▶ Assignment: Search the data for "block" and copy every matching line.

▶ The records:
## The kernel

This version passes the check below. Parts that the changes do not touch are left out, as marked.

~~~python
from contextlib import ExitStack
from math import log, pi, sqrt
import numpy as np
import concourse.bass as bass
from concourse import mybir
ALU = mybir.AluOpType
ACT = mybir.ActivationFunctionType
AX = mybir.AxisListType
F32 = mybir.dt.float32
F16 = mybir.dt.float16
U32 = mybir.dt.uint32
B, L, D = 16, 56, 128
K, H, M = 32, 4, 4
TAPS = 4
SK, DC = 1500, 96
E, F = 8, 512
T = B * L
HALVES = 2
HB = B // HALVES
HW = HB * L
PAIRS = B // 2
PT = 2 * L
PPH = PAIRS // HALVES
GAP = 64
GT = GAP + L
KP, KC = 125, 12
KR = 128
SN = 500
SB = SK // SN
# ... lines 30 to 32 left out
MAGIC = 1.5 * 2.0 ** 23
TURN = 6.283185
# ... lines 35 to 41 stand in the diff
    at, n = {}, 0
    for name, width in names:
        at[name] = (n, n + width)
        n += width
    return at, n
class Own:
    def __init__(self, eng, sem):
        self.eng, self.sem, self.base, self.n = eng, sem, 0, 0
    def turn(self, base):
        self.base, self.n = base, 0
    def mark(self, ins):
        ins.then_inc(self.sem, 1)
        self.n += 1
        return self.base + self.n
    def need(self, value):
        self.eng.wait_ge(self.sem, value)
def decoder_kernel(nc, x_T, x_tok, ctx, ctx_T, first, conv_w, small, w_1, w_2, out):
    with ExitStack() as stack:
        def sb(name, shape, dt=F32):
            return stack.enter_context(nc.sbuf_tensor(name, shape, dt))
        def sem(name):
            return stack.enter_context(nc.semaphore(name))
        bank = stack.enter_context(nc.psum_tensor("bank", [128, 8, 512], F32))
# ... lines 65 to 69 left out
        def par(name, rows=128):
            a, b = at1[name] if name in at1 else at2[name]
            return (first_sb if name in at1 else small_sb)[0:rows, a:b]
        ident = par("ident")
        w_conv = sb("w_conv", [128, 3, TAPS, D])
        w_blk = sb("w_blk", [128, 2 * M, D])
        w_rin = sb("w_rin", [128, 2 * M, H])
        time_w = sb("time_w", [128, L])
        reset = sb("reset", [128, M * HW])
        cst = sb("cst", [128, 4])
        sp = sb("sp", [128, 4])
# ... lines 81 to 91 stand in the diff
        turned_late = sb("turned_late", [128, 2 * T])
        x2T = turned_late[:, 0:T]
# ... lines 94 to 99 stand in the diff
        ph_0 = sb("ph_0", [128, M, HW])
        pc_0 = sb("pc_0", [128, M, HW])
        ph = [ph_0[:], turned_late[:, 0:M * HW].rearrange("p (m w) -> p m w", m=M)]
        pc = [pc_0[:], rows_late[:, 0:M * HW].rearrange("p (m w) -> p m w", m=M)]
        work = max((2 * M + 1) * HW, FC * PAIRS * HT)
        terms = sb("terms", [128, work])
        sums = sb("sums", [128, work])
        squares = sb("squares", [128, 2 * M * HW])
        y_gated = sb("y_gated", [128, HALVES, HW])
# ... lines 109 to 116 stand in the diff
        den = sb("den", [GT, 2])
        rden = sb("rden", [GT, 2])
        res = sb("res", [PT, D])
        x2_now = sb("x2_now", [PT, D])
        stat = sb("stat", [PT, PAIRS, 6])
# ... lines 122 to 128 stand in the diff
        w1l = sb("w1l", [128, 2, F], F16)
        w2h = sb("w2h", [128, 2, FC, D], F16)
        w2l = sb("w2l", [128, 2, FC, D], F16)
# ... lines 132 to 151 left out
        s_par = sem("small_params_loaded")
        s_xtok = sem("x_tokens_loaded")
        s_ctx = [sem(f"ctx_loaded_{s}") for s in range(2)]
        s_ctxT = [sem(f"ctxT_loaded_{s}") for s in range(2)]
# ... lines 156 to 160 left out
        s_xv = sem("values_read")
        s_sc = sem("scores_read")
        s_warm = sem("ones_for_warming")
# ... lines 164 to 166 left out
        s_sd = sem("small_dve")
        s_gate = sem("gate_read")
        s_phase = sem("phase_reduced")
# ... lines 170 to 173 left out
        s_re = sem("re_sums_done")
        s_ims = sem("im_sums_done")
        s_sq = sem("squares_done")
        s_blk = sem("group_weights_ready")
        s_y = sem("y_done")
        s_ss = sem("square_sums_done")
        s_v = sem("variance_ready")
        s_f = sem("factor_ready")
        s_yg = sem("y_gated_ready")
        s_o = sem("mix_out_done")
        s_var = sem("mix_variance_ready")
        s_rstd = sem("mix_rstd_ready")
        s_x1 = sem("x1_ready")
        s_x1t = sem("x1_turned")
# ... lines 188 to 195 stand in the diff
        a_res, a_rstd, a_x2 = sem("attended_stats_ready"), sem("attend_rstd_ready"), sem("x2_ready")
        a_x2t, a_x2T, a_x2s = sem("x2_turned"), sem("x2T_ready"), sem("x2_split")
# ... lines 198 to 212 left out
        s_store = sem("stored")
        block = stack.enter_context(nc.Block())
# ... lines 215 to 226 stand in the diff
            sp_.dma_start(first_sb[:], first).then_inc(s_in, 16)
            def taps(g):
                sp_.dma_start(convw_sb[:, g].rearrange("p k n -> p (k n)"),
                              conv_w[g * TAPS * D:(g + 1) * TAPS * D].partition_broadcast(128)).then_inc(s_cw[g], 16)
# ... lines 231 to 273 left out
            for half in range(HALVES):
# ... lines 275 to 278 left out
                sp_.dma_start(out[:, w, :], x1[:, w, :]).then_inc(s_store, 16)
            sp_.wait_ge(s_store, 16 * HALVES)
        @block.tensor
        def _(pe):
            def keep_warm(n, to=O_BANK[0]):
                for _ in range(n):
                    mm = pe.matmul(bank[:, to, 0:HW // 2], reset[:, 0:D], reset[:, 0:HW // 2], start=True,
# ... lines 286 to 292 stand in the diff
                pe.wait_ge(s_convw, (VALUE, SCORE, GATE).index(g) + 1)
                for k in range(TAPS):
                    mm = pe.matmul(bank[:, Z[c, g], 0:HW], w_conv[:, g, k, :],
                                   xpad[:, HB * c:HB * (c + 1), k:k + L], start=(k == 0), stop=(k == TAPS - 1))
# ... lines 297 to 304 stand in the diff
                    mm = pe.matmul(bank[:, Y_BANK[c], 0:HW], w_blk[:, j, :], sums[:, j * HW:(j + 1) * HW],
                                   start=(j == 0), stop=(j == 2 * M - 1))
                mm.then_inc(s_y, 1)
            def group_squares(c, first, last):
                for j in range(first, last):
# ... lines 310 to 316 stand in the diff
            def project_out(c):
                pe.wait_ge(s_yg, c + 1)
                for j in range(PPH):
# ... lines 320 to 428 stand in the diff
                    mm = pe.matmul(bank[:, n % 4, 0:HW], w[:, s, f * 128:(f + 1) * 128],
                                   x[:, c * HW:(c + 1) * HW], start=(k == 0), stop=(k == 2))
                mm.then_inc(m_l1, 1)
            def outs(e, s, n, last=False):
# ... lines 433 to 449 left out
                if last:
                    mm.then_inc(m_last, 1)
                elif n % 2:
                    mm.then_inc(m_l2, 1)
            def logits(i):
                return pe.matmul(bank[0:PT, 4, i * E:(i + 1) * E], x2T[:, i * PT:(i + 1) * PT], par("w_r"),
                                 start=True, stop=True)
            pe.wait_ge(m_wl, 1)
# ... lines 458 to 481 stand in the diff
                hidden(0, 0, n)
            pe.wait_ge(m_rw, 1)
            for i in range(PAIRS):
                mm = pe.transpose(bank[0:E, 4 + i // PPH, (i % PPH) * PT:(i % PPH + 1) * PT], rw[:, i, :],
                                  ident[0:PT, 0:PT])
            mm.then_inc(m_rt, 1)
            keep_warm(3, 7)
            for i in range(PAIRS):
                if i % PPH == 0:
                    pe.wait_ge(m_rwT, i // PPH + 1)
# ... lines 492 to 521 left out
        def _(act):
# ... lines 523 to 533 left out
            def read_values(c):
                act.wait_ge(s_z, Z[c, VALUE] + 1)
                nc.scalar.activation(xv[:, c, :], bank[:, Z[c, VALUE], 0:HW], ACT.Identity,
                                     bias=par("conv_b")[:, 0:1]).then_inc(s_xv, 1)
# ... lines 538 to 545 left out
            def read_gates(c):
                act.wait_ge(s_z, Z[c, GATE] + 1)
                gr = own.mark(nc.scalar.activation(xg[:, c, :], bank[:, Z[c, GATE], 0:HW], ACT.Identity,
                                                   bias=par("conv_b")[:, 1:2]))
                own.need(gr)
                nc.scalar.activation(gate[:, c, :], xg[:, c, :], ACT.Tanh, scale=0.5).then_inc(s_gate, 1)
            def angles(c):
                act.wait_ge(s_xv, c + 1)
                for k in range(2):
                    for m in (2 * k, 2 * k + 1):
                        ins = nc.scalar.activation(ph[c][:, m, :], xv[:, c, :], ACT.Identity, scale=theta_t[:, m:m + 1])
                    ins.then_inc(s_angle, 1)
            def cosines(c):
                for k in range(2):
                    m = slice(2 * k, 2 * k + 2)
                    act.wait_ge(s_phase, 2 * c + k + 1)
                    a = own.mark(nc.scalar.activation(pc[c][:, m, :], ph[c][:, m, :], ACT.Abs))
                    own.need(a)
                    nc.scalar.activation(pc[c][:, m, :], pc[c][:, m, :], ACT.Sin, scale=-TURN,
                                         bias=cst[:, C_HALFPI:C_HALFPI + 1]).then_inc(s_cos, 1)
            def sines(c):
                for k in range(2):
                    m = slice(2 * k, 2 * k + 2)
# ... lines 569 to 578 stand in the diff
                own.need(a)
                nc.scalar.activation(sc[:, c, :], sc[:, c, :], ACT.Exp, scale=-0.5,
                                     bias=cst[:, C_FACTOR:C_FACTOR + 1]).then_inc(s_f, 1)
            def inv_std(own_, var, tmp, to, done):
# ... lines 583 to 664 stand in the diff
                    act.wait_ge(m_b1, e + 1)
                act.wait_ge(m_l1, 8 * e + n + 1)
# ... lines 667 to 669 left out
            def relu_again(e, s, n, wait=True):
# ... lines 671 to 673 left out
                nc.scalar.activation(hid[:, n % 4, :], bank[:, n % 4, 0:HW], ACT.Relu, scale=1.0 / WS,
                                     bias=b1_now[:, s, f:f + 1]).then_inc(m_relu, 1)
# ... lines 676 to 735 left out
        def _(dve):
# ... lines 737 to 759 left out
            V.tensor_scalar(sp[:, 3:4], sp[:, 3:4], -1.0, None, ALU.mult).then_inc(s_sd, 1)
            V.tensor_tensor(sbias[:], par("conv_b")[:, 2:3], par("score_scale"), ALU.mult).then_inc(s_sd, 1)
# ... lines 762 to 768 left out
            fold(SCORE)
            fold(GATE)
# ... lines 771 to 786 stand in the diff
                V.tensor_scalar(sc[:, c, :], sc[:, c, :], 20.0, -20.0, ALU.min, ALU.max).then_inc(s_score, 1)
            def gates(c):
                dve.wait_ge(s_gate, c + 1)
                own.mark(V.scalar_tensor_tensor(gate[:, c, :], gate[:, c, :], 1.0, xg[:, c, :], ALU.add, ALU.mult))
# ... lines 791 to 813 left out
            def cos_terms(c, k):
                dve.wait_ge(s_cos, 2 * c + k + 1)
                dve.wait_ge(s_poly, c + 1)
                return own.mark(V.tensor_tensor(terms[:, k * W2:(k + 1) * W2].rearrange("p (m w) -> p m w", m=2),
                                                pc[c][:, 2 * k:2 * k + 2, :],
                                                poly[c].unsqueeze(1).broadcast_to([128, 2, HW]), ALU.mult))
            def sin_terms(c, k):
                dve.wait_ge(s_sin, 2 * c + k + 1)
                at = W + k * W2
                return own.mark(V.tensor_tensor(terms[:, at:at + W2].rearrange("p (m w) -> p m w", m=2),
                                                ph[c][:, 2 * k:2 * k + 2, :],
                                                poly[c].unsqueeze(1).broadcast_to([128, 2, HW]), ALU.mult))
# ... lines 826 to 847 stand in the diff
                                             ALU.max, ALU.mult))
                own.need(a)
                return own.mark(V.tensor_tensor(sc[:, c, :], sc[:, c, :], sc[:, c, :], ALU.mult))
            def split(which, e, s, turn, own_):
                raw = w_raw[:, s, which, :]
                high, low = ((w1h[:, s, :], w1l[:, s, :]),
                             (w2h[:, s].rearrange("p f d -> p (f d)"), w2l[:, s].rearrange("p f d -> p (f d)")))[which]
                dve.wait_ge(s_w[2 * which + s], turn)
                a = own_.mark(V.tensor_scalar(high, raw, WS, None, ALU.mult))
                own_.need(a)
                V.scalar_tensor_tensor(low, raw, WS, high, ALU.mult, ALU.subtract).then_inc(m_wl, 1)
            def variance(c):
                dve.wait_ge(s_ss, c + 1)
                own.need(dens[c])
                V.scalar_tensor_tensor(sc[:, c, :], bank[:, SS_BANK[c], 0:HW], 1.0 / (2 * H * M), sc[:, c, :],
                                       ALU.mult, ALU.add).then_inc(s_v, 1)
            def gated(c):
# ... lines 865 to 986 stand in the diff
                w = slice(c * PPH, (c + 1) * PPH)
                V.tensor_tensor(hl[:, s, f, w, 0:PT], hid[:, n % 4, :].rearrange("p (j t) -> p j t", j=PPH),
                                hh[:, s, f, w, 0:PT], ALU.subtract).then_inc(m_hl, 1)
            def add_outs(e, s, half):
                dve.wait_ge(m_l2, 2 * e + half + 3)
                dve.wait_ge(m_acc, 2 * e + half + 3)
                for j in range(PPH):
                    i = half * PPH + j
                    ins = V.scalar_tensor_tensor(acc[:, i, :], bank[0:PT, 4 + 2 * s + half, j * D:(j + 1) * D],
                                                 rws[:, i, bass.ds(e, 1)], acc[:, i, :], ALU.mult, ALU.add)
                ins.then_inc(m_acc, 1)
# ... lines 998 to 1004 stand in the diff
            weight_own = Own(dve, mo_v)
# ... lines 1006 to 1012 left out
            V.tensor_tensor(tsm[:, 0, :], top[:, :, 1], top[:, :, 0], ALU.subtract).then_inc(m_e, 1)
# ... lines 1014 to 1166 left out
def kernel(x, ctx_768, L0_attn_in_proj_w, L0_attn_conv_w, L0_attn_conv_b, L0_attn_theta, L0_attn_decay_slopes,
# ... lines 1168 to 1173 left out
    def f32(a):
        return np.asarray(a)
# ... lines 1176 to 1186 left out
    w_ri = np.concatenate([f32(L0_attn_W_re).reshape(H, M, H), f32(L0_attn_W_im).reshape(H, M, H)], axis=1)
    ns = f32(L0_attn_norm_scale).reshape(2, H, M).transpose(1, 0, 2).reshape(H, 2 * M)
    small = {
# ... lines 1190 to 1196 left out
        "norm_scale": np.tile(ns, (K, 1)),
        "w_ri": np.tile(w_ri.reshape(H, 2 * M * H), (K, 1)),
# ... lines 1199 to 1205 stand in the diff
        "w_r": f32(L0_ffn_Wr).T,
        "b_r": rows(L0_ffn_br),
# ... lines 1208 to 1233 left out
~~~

* * *

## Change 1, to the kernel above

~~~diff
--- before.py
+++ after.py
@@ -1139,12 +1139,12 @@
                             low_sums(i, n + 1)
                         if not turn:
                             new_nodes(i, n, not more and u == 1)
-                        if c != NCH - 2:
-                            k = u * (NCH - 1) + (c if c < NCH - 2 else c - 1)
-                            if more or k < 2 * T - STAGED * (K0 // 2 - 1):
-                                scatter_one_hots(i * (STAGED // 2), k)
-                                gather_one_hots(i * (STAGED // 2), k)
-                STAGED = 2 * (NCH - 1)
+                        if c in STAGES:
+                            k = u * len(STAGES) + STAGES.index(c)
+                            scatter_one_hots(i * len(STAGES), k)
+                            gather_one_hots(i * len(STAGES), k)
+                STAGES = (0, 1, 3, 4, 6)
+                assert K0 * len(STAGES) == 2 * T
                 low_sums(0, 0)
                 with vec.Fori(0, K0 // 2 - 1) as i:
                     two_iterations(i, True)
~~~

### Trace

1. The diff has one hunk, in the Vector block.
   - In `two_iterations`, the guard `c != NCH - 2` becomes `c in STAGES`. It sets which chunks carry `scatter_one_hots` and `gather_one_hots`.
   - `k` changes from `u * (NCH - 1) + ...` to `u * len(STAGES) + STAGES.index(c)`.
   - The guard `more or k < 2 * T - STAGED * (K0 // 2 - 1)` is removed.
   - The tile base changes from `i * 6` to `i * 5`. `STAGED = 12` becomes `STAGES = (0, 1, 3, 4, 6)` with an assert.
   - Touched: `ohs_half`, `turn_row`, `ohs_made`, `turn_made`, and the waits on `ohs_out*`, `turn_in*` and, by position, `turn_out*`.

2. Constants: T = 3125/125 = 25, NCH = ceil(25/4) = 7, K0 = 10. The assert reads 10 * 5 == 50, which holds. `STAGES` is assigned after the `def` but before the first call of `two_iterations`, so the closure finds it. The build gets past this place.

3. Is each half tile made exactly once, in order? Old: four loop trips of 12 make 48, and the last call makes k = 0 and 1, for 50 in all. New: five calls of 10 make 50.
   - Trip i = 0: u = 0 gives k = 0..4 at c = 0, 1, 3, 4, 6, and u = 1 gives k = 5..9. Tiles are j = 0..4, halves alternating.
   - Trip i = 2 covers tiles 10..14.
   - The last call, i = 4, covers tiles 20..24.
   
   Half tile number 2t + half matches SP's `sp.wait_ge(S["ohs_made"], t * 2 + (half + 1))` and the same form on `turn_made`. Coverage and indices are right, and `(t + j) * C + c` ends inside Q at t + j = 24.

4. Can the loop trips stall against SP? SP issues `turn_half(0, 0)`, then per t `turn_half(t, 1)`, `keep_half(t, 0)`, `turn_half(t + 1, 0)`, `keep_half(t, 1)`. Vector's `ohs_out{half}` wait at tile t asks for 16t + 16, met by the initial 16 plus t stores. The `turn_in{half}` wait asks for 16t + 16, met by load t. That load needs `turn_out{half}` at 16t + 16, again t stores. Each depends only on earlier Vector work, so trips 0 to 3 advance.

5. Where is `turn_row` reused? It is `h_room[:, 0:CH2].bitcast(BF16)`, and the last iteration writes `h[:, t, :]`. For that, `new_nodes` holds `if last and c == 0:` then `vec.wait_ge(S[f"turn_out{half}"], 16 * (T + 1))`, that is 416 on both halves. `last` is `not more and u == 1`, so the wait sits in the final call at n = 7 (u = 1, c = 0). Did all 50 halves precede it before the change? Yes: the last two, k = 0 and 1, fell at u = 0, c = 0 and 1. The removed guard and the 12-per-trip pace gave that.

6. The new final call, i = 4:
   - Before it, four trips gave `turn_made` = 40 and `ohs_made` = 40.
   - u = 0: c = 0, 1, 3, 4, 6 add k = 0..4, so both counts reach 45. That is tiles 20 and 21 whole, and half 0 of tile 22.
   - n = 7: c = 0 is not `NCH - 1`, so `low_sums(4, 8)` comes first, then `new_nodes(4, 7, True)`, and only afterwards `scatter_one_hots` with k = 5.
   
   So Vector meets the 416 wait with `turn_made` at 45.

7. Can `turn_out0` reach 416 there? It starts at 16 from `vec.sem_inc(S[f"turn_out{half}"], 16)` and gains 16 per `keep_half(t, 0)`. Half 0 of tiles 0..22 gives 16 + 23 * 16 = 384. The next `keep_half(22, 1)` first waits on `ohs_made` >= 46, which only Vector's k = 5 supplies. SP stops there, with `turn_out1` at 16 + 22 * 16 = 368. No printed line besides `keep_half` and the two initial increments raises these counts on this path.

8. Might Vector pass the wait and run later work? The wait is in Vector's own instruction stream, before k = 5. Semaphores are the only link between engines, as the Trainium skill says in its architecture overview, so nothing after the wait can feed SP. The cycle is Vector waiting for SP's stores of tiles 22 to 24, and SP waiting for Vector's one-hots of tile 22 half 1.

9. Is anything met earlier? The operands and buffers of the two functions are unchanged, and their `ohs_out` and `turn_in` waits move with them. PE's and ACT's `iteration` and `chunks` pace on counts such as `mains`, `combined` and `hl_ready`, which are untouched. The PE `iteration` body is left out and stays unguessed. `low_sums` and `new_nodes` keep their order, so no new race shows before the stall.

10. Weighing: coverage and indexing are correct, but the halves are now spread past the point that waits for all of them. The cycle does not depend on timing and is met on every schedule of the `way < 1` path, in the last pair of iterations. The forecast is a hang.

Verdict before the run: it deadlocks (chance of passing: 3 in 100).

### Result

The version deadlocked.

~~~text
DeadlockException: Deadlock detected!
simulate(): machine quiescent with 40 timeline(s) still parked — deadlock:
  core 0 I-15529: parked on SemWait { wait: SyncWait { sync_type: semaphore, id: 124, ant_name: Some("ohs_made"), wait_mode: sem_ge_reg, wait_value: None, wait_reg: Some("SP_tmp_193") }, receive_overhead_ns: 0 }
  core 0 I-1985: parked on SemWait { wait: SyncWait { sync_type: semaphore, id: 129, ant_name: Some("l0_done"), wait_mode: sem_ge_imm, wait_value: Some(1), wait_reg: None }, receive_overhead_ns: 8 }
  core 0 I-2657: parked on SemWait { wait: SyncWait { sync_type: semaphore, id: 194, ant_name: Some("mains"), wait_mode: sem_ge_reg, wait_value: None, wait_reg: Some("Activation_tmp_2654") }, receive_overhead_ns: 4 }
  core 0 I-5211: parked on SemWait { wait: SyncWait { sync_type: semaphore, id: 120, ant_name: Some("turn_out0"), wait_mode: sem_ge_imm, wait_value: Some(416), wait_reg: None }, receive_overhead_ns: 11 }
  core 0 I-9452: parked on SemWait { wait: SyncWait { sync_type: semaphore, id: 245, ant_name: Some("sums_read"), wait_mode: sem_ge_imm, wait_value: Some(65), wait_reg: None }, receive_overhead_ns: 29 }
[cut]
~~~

▶ Exercise solution:
        block = stack.enter_context(nc.Block())
        @block.tensor
1. The diff has one hunk, in the Vector block.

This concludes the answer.